La muerte de Sor Fátima y Richard, ímpetu de amor que ni la sangre ni el hábito detienen, fue todavía más triste. Ambos, durante los siglos que duró el fuego, permanecieron indemnes, abrazándose, mientras a su alrededor, asfixiadas, pisoteadas, chamuscadas, perecían las gentes. Ya había cesado el incendio y, entre carbones y espesas nubes, los dos amantes se besaban, rodeados de mortandad. Había llegado el momento de ganar la calle. Richard, entonces, tomando de la cintura a la Madre Fátima, la arrastró hacia uno de los boquetes abiertos en los muros por la braveza del incendio. Pero apenas habían dado unos pasos los amantes, cuando -¿infamia de la tierra carnívora? ¿justicia celestial?- se abrió el suelo a sus pies. El fuego había devorado la trampa que ocultaba la cueva colonial donde Las Carmelitas guardaban los huesos de sus muertos, y allí cayeron, desbaratándose contra el osario, los hermanos ¿luciferinos?

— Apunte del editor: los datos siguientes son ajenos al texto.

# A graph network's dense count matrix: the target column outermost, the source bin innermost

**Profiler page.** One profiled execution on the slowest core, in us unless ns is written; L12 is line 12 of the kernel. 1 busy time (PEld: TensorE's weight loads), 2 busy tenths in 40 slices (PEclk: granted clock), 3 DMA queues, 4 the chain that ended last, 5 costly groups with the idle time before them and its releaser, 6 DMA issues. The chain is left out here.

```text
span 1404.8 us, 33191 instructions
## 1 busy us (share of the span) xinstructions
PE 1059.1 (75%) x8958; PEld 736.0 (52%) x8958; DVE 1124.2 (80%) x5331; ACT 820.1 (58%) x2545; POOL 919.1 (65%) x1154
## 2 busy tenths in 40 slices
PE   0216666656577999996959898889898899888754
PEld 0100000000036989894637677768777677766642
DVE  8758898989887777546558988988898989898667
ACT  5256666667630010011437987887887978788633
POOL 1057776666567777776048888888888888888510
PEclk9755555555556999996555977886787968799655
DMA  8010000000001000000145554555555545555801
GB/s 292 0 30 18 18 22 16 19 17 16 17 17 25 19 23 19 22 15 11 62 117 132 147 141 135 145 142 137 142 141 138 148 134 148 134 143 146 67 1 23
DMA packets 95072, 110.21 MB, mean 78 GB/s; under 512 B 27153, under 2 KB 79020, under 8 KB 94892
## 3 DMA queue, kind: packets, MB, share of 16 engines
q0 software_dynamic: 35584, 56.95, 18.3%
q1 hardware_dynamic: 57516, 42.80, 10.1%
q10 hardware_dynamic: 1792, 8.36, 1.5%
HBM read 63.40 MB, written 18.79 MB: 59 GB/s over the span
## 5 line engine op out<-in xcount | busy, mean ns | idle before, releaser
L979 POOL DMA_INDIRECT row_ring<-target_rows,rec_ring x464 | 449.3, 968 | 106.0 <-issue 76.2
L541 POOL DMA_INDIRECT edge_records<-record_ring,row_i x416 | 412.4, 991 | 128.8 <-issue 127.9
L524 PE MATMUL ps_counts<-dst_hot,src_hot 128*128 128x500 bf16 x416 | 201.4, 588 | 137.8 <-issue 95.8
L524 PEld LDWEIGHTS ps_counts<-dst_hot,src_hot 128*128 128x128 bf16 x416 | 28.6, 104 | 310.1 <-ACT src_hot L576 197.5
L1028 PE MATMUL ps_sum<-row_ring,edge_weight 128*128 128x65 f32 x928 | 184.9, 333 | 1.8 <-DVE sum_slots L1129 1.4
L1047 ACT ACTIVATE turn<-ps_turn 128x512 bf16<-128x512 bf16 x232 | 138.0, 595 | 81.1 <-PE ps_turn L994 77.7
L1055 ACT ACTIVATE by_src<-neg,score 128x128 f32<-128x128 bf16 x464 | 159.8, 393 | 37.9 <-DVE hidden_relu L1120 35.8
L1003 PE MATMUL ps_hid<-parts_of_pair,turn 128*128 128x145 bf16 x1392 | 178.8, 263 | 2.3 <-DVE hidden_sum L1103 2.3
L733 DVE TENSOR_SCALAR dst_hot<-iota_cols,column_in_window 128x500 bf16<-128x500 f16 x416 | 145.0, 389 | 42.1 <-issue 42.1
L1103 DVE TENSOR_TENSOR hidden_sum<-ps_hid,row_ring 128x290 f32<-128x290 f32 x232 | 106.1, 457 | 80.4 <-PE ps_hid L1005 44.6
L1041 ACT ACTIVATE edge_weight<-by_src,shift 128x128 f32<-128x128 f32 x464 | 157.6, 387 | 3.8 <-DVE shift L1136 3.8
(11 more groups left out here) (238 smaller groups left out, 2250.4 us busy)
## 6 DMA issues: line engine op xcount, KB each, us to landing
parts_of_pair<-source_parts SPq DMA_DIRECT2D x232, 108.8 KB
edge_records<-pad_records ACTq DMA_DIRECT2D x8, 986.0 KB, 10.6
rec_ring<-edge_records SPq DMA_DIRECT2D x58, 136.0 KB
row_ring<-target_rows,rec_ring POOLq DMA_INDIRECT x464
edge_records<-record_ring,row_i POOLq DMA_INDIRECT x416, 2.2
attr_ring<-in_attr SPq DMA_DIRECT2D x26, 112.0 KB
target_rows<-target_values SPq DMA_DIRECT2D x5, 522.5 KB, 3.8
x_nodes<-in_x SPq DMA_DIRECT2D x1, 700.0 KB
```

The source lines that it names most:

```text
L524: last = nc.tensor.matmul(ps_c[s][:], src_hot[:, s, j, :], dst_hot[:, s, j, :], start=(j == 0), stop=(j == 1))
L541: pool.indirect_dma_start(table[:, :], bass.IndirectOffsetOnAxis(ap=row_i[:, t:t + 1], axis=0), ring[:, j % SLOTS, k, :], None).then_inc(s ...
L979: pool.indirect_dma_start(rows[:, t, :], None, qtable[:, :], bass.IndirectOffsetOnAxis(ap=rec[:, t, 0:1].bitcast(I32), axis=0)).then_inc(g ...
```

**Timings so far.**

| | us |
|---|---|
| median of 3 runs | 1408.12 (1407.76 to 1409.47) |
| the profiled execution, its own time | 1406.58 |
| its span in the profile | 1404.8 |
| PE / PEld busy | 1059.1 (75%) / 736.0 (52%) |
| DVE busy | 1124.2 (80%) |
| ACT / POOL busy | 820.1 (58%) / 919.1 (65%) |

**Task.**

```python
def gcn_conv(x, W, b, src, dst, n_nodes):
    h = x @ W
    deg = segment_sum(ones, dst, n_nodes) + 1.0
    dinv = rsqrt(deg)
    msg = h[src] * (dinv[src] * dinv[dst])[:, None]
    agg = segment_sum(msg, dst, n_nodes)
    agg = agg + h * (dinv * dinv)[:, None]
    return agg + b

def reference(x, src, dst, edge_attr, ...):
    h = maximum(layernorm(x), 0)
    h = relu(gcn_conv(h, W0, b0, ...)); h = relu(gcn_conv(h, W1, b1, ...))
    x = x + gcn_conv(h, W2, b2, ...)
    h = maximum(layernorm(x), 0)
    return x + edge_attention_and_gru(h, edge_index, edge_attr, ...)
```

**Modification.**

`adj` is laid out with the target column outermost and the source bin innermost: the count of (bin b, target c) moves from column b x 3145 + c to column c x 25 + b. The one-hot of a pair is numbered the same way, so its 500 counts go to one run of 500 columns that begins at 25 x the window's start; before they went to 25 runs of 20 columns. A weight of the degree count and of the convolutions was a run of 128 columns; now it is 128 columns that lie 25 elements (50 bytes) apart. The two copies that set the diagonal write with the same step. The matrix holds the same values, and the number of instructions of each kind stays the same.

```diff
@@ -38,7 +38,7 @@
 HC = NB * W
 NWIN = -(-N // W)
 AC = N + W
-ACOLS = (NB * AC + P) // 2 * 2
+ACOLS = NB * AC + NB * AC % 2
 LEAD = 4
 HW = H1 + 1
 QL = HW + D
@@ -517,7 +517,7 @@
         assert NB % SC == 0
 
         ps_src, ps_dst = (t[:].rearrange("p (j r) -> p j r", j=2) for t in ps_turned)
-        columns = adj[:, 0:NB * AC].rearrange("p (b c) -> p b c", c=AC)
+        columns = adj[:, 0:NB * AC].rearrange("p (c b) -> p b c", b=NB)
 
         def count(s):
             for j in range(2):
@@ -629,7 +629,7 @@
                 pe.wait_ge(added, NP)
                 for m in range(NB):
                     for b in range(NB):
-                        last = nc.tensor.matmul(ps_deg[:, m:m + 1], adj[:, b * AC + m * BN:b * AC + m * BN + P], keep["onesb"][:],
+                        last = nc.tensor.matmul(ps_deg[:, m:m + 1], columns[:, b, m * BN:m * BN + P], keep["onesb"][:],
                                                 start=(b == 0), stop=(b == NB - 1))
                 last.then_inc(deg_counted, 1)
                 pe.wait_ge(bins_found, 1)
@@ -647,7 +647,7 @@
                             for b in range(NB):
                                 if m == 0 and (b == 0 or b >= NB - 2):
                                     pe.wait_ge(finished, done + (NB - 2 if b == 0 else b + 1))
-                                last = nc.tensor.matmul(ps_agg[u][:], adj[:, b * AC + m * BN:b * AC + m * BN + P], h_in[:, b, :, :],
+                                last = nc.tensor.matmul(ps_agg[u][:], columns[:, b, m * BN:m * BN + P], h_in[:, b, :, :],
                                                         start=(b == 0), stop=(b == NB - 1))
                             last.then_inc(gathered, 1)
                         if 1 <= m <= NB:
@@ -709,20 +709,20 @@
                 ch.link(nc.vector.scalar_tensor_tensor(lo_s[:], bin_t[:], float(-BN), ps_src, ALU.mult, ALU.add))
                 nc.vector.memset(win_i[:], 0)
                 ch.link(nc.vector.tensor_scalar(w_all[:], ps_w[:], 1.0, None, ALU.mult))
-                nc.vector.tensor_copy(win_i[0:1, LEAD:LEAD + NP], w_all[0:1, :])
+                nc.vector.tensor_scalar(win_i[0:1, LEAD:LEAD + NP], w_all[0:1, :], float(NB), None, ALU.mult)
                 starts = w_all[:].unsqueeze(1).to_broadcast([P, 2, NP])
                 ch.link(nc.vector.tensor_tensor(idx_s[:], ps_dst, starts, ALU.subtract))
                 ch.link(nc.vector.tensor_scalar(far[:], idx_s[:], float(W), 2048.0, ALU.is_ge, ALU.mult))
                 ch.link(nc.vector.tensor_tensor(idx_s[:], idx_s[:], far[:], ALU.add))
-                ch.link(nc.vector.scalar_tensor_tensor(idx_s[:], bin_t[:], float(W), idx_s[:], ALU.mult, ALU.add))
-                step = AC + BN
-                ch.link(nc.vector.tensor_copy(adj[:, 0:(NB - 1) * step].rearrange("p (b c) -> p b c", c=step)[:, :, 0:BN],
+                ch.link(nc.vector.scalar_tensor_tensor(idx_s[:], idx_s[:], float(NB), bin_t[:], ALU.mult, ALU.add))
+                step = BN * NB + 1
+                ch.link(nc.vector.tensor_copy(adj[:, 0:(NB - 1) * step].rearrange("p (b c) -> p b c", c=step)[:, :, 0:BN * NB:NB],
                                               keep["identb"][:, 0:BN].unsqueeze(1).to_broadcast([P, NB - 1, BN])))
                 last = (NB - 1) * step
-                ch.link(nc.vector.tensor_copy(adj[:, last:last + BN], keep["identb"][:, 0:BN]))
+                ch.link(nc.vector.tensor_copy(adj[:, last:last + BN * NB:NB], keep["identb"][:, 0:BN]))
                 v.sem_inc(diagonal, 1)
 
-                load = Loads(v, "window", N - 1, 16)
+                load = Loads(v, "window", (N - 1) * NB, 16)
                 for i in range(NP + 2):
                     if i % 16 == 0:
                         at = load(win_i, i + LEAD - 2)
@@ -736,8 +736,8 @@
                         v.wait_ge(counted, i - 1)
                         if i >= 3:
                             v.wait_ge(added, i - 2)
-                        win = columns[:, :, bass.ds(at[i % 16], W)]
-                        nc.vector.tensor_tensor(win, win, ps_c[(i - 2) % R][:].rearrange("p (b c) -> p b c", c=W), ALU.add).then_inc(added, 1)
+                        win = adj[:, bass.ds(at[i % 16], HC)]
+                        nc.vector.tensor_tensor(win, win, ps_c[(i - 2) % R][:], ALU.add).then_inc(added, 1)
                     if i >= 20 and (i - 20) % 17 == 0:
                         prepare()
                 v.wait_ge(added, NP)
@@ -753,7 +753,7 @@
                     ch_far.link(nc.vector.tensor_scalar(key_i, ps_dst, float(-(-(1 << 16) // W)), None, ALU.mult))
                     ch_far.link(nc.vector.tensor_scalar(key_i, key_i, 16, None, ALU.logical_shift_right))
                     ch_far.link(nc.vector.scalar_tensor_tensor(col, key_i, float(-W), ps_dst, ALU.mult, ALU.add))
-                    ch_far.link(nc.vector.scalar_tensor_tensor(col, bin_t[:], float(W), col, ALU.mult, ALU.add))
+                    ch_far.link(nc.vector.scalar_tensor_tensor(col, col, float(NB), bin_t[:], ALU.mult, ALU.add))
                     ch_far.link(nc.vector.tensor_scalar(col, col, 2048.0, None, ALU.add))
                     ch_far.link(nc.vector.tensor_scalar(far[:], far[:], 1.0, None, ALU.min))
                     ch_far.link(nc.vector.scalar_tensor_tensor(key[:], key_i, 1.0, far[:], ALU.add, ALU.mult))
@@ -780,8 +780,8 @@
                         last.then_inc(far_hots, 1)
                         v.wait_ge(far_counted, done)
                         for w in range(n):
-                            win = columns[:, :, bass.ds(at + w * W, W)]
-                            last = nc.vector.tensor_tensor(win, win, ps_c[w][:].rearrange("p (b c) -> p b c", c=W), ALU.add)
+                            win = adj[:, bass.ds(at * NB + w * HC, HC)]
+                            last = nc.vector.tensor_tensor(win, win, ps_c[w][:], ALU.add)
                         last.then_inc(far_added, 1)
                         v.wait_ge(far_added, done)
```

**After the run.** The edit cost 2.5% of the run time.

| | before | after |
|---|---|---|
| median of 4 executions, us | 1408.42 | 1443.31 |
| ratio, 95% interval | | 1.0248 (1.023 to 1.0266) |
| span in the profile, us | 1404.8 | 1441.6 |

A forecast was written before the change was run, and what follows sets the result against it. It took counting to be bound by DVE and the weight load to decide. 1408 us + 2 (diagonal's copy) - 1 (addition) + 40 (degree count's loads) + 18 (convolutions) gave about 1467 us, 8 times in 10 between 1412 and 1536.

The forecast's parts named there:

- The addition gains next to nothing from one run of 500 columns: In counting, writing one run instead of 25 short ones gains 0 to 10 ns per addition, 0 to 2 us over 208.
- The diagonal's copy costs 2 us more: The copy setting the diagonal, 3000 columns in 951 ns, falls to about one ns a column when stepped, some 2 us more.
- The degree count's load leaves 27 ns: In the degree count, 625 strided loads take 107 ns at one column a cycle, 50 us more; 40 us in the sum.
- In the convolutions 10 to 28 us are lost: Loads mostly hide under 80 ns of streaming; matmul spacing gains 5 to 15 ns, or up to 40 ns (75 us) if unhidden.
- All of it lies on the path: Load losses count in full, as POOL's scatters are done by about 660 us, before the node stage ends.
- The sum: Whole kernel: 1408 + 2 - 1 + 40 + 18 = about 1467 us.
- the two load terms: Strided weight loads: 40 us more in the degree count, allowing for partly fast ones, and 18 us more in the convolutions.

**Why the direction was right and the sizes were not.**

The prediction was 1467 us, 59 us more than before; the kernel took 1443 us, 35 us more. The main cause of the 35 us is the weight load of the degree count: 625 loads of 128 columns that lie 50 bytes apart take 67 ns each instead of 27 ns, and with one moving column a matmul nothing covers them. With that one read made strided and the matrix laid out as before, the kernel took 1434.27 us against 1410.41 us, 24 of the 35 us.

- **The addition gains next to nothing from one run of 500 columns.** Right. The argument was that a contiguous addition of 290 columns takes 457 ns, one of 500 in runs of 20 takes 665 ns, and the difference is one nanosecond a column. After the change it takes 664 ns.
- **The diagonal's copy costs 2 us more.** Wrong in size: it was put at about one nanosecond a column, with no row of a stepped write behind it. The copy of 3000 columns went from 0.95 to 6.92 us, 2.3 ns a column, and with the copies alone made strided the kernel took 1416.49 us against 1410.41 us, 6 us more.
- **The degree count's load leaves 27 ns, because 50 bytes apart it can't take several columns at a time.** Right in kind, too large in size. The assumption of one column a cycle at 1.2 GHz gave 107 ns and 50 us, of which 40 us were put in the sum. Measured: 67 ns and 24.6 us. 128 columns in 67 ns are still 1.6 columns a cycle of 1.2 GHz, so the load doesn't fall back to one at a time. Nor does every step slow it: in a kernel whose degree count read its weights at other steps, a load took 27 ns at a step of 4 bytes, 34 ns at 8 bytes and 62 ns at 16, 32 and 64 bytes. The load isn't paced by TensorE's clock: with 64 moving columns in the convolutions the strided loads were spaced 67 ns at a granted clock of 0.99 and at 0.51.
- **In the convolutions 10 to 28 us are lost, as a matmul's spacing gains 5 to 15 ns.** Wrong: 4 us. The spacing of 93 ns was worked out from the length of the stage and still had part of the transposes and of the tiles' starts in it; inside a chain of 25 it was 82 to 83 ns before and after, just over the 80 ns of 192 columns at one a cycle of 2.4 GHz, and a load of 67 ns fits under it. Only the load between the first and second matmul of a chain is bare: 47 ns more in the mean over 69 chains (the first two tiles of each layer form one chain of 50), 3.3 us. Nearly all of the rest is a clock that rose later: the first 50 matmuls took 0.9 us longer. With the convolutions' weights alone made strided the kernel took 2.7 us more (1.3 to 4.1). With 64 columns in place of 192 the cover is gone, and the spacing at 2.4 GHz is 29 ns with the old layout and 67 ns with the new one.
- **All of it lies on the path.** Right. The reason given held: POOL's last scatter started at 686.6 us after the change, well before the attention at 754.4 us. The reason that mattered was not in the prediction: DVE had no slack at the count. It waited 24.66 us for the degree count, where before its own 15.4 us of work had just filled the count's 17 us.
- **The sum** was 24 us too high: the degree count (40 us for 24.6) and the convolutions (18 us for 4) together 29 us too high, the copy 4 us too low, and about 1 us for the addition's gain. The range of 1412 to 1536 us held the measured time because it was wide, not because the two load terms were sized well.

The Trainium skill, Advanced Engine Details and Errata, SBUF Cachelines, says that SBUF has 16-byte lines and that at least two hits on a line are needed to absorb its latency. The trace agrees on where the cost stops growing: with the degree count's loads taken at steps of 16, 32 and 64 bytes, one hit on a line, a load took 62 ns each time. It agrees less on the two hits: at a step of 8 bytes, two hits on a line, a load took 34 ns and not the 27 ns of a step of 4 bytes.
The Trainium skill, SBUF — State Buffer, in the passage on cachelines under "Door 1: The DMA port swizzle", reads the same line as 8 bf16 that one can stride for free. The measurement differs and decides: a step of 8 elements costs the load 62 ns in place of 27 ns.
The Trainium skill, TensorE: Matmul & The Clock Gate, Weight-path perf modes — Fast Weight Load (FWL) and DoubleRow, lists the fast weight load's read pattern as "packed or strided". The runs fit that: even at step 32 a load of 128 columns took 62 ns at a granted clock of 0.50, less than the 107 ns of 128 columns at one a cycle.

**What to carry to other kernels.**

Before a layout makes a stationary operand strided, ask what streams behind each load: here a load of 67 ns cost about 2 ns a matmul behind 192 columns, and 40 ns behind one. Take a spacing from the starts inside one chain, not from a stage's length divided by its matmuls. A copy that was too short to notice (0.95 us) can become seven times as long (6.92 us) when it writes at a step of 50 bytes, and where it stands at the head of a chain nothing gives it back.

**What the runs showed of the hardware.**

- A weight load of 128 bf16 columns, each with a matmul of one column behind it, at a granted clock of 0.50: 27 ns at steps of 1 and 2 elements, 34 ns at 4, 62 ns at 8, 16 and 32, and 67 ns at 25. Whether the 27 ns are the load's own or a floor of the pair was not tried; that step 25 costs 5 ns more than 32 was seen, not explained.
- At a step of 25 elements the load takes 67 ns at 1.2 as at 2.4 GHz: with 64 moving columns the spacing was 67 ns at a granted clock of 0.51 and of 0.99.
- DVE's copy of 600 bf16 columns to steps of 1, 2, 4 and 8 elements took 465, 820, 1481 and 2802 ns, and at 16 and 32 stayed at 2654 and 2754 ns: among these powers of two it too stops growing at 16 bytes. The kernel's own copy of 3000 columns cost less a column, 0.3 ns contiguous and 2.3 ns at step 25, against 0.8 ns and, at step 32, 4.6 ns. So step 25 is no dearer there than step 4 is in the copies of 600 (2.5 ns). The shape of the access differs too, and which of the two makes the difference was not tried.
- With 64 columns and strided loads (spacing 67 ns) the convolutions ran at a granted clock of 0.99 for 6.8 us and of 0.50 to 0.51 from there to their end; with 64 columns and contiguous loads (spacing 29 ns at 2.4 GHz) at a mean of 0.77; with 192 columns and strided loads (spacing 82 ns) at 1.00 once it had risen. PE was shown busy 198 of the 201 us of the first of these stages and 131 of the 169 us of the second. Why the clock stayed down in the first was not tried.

¿Era el diablo quien se los llevaba? ¿Era el infierno el epílogo de sus amores? ¿O era Dios, que, compadecido de su azaroso padecer, los subía a los cielos? ¿Había terminado o tendría una continuación ultraterrena esta historia de sangre, canto, misticismo y fuego?
XIX
Javier nos llamó por teléfono desde Lima a las siete de la mañana. La comunicación era pésima, pero ni los zumbidos ni las vibraciones que la interferían disimulaban lo alarmada que estaba su voz.
– Malas noticias -me dijo, de entrada-. Montones de malas noticias.
A unos cincuenta kilómetros de Lima, el colectivo donde él y Pascual regresaban la víspera, se salió de la carretera y dio una vuelta de campana en el arenal. Ninguno de los dos se hirió, pero el chofer y otro pasajero habían sufrido contusiones serias; fue una pesadilla conseguir, en plena noche, que algún auto se detuviera y les echara una mano. Javier había llegado a su pensión molido de fatiga. Allí recibió un susto todavía mayor. En la puerta lo esperaba mi padre. Se le había acercado, lívido, le había mostrado un revólver, lo había amenazado con pegarle un tiro si no revelaba al instante dónde estábamos yo y la tía Julia. Muerto de pánico (“Hasta ahora sólo había visto revólveres en película, compadre") Javier le juró y requetejuró por su madre y por todos los santos que no lo sabía, que no me veía hacía una semana. Por último, mi padre se había calmado algo y le había dejado una carta, para que me la entregara en persona. Aturdido con lo que acababa de ocurrir, Javier ("qué nochecita, Varguitas"), apenas se fue mi padre decidió hablar inmediatamente con el tío Lucho, para saber si mi familia materna había llegado también a esos extremos de rabia. El tío Lucho lo recibió en bata. Habían conversado cerca de una hora. Él no estaba colérico, sino apenado, preocupado, confuso. Javier le confirmó que estábamos casados con todas las de la ley y le aseguró que él también había tratado de disuadirme, pero en vano. El tío Lucho sugería que volviéramos a Lima cuanto antes, para coger al toro por los cuernos y tratar de arreglar las cosas.
– El gran problema es tu padre, Varguitas -concluyó su informe Javier--. El resto de la familia se irá conformando poco a poco. Pero él está echando chispas. ¡No sabes la carta que te ha dejado!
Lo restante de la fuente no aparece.